Vow Q1: Key indicators improved, work remains to ensure long-term sustainable profitability
Oslo, 28 May 2025 – Vow ASA (OSE: VOW) had revenues of NOK 260.8 million in the first quarter of 2025, up 12.3 per cent from NOK 232.3 million in the same quarter last year. EBITDA before non-recurring cost was NOK 13.2 million, up from NOK 5.6 million in Q1 2024.
/EIN News/ -- Both the Maritime Solutions and the Aftersales segments delivered double digit EBITDA margins, while the Industrial Solutions segment continued to be impacted by delayed order intake. Group EBITDA margin in the quarter improved from 2.4 per cent to 5.0 per cent year-over-year.
As Vow reports in Norwegian kroner (NOK), key financial figures have been impacted by significant fluctuations in exchange rates during the quarter. Result before tax ended at negative NOK 30.4 million, compared to negative NOK 17.0 million in Q1 2024, mainly related to the development of a net foreign exchange loss of NOK 12.1 million.
Across the group, Vow is entering new contracts with more favourable terms reflecting inflation and current price levels. Vow’s total order backlog currently stands at NOK 1,532 million, compared with NOK 1,066 million one year earlier and NOK 1,680 million at the start of the year. Options in the Maritime Solutions segment were valued at NOK 250 million at the end of the quarter.
With an increasing number of ships being built with environmentally compliant operations, the demand for Vow’s technology and lifecycle services from the aftersales segment is growing. Demand for heat-intensive technologies is also on the rise.
“Vow enjoys a favourable position in cruise and promising positions in other industry verticals. Key performance indicators have improved, but significant work remains to strengthen operational execution, manage risk effectively, and ensure long-term, sustainable profitability. These are top priorities for the team and me going forward,” said CEO Gunnar Pedersen.

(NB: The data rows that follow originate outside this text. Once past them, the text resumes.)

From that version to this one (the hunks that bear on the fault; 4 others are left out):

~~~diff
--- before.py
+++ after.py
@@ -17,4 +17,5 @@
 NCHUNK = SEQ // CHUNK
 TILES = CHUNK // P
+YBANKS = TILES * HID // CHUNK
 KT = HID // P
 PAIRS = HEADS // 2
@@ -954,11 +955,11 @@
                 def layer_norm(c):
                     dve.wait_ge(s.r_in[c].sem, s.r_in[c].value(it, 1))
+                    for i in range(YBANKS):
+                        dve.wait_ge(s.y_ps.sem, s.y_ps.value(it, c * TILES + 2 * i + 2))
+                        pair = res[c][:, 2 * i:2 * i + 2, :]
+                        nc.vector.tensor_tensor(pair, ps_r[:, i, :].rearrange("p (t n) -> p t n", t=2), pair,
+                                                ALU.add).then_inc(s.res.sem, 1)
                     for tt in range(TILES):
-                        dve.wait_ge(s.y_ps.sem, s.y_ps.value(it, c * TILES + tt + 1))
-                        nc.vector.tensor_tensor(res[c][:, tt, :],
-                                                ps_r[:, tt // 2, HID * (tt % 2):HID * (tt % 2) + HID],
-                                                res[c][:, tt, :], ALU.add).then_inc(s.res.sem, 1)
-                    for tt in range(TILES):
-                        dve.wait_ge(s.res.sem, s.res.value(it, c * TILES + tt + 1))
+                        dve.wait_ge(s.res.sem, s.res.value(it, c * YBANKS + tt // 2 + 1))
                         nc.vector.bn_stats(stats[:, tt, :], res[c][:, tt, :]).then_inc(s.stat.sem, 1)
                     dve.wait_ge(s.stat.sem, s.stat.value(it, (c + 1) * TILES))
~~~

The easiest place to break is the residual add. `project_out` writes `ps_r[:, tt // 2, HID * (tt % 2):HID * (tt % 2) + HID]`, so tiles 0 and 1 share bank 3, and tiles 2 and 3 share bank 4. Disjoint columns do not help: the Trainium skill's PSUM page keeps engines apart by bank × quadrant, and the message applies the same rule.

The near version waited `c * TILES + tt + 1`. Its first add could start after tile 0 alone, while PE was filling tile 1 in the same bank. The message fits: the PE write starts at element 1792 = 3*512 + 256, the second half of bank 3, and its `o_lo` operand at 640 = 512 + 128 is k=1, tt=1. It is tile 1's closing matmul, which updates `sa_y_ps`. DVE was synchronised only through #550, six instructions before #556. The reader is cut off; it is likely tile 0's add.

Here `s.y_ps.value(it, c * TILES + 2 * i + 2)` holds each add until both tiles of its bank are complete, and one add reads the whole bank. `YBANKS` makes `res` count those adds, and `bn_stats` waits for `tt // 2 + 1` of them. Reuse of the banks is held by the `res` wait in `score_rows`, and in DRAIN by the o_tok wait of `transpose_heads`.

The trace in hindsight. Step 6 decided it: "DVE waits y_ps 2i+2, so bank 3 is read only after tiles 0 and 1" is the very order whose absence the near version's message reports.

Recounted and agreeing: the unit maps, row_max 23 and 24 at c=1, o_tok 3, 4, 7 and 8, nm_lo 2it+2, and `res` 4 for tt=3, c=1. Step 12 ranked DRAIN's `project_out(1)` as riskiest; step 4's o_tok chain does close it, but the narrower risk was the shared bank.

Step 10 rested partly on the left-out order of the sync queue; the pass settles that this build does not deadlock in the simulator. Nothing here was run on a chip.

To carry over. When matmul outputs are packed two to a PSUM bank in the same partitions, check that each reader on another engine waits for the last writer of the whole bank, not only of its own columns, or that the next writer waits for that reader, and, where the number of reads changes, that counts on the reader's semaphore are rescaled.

CEO Gunnar Pedersen and CFO Cecilie Brænd Hekneby both joined Vow in May 2025. Together, they bring broad industry and professional experience and a mandate to strengthen operations, improve project execution, and drive delivery of the group’s strategic priorities.

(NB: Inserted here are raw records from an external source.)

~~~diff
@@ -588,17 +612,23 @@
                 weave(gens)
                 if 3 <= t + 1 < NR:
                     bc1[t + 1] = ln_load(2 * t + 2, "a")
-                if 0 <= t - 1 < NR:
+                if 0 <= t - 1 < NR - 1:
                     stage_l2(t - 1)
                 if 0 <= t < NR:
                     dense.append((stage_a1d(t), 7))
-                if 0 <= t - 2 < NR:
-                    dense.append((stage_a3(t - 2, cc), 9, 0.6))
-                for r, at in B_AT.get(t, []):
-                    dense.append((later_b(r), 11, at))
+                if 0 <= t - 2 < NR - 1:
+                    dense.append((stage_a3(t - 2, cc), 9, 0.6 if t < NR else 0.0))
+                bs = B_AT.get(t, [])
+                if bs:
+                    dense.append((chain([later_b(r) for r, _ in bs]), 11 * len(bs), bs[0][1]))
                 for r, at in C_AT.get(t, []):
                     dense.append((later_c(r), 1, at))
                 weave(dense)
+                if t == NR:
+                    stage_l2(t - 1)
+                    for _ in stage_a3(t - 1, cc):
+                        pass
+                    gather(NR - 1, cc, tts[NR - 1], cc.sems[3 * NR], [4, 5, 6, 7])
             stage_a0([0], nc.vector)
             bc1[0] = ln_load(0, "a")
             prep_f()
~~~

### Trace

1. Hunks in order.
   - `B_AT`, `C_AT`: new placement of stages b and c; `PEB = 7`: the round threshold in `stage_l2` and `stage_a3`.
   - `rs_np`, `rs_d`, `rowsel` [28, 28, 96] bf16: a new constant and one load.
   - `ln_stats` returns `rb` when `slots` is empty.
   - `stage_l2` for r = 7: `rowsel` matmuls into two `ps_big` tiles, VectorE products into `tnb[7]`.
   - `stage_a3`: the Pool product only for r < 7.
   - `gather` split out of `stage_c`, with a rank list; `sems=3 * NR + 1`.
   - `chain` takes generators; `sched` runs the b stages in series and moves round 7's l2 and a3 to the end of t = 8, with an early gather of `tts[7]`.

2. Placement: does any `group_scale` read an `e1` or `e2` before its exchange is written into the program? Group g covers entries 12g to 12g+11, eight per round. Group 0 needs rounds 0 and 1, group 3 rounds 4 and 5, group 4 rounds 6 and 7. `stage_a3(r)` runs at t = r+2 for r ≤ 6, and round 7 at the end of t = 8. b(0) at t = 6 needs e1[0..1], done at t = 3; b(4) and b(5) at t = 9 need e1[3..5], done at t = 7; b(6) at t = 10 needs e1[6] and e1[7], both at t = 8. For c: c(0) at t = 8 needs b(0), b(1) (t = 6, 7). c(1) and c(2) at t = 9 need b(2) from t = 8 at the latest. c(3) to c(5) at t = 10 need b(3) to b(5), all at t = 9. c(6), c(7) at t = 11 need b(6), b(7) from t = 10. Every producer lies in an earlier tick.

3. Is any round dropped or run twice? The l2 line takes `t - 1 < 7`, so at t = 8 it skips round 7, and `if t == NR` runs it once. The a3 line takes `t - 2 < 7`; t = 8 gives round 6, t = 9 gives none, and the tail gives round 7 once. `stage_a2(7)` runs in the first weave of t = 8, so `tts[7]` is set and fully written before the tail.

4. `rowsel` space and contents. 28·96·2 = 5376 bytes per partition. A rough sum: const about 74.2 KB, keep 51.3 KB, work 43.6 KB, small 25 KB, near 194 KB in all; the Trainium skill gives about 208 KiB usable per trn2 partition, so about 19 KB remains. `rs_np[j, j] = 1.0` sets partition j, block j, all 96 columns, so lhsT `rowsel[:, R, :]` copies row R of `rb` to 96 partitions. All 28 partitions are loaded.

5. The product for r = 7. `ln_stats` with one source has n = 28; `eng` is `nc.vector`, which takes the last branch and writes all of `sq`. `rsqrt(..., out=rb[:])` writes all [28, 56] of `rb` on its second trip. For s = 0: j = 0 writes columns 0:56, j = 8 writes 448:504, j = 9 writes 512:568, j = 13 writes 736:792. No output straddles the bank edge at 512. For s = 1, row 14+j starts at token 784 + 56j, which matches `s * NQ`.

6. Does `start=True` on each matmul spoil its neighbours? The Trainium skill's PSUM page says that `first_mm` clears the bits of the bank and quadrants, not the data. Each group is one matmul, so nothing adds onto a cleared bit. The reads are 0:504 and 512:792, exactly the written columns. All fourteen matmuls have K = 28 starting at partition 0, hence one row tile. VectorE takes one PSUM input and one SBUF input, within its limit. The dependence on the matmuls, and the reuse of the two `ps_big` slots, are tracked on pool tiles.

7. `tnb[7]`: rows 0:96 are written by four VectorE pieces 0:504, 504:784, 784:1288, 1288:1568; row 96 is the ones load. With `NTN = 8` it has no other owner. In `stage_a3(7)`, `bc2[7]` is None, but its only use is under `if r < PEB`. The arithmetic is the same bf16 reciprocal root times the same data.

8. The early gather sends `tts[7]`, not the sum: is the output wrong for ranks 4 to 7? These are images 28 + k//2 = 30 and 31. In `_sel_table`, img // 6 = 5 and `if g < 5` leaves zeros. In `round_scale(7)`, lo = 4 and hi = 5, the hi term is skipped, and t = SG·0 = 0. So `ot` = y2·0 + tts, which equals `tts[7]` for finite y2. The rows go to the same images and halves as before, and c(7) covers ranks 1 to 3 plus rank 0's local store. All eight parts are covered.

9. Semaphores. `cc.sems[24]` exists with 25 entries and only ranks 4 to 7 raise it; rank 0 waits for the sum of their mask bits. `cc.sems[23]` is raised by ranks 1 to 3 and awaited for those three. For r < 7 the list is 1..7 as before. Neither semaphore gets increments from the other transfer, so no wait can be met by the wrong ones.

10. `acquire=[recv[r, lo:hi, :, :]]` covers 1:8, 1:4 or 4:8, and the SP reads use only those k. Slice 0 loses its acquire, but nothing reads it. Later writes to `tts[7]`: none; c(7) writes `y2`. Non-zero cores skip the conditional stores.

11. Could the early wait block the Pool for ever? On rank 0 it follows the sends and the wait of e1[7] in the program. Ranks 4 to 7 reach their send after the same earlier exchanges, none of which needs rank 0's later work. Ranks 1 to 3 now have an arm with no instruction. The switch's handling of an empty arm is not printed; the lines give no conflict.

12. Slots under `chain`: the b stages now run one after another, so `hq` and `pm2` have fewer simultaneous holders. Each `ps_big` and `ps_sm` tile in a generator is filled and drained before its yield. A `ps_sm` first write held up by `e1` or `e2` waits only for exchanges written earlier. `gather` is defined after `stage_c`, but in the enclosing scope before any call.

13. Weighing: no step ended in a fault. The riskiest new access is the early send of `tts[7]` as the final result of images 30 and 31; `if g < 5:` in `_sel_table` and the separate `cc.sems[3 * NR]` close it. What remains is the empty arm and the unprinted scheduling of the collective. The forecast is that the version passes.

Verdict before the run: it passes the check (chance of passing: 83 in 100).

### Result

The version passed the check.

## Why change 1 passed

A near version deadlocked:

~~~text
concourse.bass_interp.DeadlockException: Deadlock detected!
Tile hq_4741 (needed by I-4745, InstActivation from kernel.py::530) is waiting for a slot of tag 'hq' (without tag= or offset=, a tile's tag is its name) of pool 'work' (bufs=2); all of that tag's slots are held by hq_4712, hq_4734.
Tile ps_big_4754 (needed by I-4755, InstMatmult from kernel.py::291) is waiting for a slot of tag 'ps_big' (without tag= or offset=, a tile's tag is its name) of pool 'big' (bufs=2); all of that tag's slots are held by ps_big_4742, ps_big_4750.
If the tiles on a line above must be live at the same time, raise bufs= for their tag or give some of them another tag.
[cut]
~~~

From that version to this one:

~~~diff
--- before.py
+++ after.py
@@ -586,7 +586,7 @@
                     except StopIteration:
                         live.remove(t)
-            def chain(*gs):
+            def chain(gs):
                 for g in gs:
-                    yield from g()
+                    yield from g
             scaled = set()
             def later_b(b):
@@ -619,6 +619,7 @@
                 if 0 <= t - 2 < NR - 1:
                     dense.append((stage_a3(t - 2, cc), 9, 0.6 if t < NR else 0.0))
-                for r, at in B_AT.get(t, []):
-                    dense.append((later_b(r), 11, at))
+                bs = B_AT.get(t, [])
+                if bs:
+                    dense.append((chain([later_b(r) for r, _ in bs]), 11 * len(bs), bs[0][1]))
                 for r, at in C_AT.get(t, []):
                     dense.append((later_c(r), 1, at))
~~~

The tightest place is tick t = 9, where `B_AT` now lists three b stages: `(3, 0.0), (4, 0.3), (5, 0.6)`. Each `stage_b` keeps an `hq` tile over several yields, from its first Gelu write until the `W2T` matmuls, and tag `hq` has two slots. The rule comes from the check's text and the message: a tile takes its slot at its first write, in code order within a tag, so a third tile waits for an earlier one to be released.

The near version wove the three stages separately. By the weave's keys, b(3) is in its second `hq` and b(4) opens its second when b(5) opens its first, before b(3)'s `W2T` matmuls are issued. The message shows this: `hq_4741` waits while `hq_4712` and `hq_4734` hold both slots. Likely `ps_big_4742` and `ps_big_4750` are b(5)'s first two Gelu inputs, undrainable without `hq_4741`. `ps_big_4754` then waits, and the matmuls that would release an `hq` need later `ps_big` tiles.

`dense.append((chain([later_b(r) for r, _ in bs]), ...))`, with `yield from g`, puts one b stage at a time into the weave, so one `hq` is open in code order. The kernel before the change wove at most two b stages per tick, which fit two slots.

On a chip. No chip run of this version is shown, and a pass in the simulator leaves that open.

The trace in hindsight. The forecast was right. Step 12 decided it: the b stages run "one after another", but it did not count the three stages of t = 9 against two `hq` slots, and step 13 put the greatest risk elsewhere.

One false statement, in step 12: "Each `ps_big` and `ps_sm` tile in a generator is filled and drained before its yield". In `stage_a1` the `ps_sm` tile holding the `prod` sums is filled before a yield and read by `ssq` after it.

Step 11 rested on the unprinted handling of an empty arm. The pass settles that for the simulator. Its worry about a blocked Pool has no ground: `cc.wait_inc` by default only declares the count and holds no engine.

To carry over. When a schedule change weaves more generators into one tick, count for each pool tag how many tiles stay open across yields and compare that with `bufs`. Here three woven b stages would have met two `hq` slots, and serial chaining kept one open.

After the reporting period, Vow agreed with DNB to extend the maturity of its loan facilities by 12 months, to Q3 2027. As part of the amendment, the covenant structure was adjusted with improved headroom.
Detailed information about Vow’s operational and financial performance for the first quarter 2025 is available in the attached Trading update.
For more information, please contact:
Gunnar Pedersen, CEO, Vow ASA
Tel: +47 916 30 304
Email: gunnar.pedersen@vowasa.com
Cecilie Brænd Hekneby, CFO, Vow ASA
Tel: +47 992 93 826
Email: cecilie.hekneby@vowasa.com
About Vow
Vow and its subsidiaries Scanship, C.H. Evensen and Etia are passionate about preventing pollution. The company’s world leading solutions convert biomass and waste into valuable resources and generate clean energy for a wide range of industries.
Advanced technologies and solutions from Vow enable industry decarbonisation and material recovery. Biomass, sewage sludge, plastic waste and end-of-life tyres can be converted into clean energy, low carbon fuels and renewable carbon that replace natural gas, petroleum products and fossil carbon. The solutions are scalable, standardised, patented, and thoroughly documented, and the company’s capability to deliver is well proven.
The company is a cruise market leader in wastewater purification and valorisation of waste. It provides technology and solutions which enable industries to transition towards a fossil-free future by converting biomass and waste into valuable resources and clean energy. The company also has strong niche positions in food safety and robotics, and in heat-intensive industries with a strong decarbonising agenda.
Located in Oslo, the parent company Vow ASA is listed on the Oslo Stock Exchange (ticker VOW).
The information is such that Vow ASA is required to disclose in accordance with the EU Market Abuse Regulation. The information was submitted for publication, through the agency of the contact person set out above, at 07:00 CET, 28 05 2025.